Whiting School of Engineering, Johns Hopkins University, Baltimore, Maryland.
Department of Neurology, The Ohio State University, Columbus, Ohio.
Phys Ther. 2019 Dec 16;99(12):1667-1678. doi: 10.1093/ptj/pzz121.
Constraint-induced movement therapy (CI therapy) produces, on average, large and clinically meaningful improvements in the daily use of a more affected upper extremity in individuals with hemiparesis. However, individual responses vary widely.
The study objective was to investigate the extent to which individual characteristics before treatment predict improved use of the more affected arm following CI therapy.
This study was a retrospective analysis of 47 people who had chronic (> 6 months) mild to moderate upper extremity hemiparesis and were consecutively enrolled in 2 CI therapy randomized controlled trials.
An enhanced probabilistic neural network model predicted whether individuals showed a low, medium, or high response to CI therapy, as measured with the Motor Activity Log, on the basis of the following baseline assessments: Wolf Motor Function Test, Semmes-Weinstein Monofilament Test of touch threshold, Motor Activity Log, and Montreal Cognitive Assessment. Then, a neural dynamic classification algorithm was applied to improve prognostic accuracy using the most accurate combination obtained in the previous step.
Motor ability and tactile sense predicted improvement in arm use for daily activities following intensive upper extremity rehabilitation with an accuracy of nearly 100%. Complex patterns of interaction among these predictors were observed.
The fact that this study was a retrospective analysis with a moderate sample size was a limitation.

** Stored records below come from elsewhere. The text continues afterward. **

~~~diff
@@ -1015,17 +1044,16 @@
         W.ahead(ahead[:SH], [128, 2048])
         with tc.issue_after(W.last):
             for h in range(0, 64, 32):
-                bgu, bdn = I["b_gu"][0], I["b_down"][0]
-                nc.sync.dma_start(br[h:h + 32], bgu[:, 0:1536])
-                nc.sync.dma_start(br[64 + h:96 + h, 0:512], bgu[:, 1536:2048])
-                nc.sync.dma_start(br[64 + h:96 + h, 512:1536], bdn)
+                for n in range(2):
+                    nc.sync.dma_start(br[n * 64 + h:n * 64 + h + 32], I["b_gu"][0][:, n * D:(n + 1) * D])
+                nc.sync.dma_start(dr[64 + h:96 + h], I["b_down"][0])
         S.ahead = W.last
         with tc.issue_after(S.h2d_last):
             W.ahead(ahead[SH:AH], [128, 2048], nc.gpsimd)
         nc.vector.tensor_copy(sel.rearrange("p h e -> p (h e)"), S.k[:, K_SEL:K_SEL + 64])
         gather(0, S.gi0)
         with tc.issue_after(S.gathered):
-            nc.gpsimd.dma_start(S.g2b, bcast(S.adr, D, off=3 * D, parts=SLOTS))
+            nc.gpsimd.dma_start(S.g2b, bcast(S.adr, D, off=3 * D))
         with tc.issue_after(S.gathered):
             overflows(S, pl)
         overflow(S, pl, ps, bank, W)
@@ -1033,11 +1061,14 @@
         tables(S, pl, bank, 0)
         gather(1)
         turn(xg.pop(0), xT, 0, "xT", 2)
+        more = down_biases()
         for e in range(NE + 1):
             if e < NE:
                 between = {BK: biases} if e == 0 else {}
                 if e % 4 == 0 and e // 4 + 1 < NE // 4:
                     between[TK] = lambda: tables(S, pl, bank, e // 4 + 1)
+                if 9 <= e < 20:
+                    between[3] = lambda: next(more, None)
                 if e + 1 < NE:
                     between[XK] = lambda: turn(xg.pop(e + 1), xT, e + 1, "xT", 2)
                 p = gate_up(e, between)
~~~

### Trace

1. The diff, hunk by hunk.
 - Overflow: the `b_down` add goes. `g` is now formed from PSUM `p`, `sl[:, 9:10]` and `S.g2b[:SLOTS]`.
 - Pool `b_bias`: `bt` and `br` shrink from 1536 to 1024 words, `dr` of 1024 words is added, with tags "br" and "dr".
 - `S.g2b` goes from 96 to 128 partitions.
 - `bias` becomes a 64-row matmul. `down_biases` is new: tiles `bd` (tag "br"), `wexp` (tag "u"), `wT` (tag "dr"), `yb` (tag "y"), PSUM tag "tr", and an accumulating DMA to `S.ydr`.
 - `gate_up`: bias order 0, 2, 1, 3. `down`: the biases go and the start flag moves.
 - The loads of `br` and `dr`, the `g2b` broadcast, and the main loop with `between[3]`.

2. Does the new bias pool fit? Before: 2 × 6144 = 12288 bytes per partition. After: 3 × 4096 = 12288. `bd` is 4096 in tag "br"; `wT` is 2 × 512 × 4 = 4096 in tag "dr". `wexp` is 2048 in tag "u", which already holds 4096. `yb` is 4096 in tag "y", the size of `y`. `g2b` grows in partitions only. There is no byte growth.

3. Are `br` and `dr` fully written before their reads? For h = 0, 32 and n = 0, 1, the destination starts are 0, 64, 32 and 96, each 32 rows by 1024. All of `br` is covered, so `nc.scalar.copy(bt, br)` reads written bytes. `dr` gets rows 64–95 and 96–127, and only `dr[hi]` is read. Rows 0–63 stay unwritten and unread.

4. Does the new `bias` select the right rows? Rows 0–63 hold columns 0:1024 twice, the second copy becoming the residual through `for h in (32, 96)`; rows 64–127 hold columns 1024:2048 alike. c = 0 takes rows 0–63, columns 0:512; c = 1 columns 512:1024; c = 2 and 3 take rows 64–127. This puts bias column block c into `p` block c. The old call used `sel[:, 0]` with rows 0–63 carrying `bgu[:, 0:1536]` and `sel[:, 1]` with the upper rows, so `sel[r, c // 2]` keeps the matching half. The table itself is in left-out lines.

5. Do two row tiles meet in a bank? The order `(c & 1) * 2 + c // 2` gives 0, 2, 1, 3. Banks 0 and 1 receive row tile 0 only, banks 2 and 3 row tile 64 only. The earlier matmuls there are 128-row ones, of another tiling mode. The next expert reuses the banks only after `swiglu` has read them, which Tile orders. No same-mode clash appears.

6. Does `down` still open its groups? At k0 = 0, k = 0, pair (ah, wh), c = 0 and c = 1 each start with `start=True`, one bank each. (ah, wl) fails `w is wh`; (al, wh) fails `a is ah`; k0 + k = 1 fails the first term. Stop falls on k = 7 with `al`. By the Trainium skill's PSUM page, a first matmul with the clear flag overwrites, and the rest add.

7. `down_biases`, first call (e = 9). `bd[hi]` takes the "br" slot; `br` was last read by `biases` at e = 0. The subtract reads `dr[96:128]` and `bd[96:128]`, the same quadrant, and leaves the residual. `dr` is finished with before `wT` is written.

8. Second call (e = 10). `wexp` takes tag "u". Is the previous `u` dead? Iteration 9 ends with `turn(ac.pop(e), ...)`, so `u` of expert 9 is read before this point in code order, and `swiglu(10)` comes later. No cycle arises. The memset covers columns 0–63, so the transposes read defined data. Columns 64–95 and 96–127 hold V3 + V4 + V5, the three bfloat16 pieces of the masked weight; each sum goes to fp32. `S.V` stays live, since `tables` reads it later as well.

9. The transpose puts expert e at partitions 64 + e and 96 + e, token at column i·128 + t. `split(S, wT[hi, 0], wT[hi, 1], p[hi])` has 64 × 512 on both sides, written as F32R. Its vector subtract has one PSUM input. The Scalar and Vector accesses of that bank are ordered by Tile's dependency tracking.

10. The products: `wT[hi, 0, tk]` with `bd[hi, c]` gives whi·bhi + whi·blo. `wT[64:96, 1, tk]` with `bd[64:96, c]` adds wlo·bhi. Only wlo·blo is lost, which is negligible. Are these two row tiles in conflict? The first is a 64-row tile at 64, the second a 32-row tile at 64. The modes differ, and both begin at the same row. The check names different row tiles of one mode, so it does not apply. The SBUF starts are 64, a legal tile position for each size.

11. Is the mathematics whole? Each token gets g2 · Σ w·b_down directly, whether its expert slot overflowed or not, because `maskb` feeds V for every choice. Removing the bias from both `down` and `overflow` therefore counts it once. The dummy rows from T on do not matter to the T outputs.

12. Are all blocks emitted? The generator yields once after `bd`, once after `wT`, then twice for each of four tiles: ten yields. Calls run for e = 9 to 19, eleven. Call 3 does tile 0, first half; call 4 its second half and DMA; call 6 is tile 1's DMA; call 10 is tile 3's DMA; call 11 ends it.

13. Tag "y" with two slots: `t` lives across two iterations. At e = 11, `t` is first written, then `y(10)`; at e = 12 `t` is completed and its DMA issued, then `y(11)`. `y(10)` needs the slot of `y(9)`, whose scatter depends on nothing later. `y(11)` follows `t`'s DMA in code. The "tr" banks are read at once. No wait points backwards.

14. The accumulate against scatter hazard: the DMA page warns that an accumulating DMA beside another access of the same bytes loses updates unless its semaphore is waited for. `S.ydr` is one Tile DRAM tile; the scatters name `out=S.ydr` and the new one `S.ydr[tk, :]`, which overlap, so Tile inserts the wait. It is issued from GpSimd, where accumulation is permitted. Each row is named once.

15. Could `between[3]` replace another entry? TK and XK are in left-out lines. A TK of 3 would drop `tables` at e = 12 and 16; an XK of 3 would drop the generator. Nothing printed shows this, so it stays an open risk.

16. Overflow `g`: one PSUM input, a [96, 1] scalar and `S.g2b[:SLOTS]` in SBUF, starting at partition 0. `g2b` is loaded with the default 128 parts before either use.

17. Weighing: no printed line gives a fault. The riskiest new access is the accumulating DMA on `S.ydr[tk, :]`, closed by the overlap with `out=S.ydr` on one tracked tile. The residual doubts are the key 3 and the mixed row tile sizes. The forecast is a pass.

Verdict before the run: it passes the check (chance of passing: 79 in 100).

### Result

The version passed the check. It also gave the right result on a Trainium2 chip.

Advanced machine learning/classification algorithms produce more accurate personalized predictions of rehabilitation outcomes than commonly used general linear models.

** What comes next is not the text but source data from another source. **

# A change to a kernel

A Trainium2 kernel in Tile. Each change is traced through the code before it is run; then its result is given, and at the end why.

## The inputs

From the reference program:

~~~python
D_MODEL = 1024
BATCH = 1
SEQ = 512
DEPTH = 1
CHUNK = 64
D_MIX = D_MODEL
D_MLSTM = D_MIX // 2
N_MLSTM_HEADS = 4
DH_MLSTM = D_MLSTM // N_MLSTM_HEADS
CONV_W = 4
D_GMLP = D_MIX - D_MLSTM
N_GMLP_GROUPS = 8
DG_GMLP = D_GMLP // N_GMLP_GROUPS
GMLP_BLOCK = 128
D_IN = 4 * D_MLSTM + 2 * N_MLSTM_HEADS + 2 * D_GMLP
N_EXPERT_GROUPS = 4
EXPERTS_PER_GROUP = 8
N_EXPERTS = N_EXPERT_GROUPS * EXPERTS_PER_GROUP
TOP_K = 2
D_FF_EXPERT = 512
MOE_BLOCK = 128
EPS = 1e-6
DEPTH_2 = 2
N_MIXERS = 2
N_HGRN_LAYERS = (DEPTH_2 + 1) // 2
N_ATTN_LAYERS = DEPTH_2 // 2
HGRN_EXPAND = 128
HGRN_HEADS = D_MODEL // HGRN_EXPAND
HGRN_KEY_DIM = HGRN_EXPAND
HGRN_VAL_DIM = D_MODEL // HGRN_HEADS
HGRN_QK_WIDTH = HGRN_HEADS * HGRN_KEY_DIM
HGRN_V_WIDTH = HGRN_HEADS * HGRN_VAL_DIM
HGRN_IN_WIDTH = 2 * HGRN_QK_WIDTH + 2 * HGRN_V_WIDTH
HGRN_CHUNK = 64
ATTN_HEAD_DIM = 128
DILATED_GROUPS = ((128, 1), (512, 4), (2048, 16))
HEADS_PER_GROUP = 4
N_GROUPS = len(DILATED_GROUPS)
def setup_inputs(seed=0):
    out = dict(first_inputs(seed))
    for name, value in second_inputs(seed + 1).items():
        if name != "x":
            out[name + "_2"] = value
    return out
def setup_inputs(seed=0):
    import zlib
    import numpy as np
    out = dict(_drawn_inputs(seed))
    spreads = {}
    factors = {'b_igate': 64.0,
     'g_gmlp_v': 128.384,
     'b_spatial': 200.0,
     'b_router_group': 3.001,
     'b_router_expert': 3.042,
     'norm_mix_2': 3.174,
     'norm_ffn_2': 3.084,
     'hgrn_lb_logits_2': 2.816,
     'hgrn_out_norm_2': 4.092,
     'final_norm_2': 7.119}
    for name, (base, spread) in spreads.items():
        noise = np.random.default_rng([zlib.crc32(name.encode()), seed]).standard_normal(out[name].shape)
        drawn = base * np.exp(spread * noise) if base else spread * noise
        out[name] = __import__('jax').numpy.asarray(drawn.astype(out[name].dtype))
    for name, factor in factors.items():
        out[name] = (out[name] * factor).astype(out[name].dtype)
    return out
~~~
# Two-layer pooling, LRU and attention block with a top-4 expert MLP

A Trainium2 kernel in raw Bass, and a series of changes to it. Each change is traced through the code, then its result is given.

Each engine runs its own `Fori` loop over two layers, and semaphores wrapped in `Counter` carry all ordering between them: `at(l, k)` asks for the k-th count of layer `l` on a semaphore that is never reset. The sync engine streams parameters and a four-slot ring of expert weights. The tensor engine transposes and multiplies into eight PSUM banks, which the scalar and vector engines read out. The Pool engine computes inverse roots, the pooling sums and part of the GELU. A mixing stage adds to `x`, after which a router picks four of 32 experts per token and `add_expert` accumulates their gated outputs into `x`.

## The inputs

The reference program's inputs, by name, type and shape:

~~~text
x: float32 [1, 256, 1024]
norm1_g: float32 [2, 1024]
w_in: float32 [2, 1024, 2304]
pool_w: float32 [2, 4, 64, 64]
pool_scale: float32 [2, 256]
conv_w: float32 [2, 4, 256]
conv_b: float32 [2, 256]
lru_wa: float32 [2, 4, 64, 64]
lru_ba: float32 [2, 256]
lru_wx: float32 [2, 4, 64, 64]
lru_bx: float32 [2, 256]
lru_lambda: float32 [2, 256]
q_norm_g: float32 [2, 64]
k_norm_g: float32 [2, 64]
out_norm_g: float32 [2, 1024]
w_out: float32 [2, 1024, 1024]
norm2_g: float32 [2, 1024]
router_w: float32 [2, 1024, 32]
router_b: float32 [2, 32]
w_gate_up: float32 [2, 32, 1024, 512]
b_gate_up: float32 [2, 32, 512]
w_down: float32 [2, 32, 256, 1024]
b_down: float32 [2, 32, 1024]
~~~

强制性运动疗法(CI 疗法)可平均显著提高偏瘫患者患侧上肢的日常使用能力,且具有临床意义。然而,个体的反应差异很大。
本研究旨在探讨治疗前的个体特征在多大程度上可以预测 CI 疗法后患侧上肢使用能力的改善。
这是一项对 47 名慢性(>6 个月)轻度至中度上肢偏瘫患者的回顾性分析,他们连续参加了 2 项 CI 疗法的随机对照试验。
基于 Wolf 运动功能测试、Semmes-Weinstein 单丝触觉阈值测试、运动活动日志和蒙特利尔认知评估,增强概率神经网络模型预测个体在 CI 疗法后,根据运动活动日志,对 CI 疗法的低、中、高反应的可能性。然后,使用在前一步中获得的最准确的组合,应用神经动态分类算法来提高预测准确性。
运动能力和触觉预测了上肢康复后日常活动中手臂使用能力的改善,准确性接近 100%。观察到这些预测因子之间存在复杂的相互作用模式。
本研究为回顾性分析,样本量中等,这是一个局限性。
与常用的线性模型相比,先进的机器学习/分类算法可对康复结果进行更准确的个性化预测。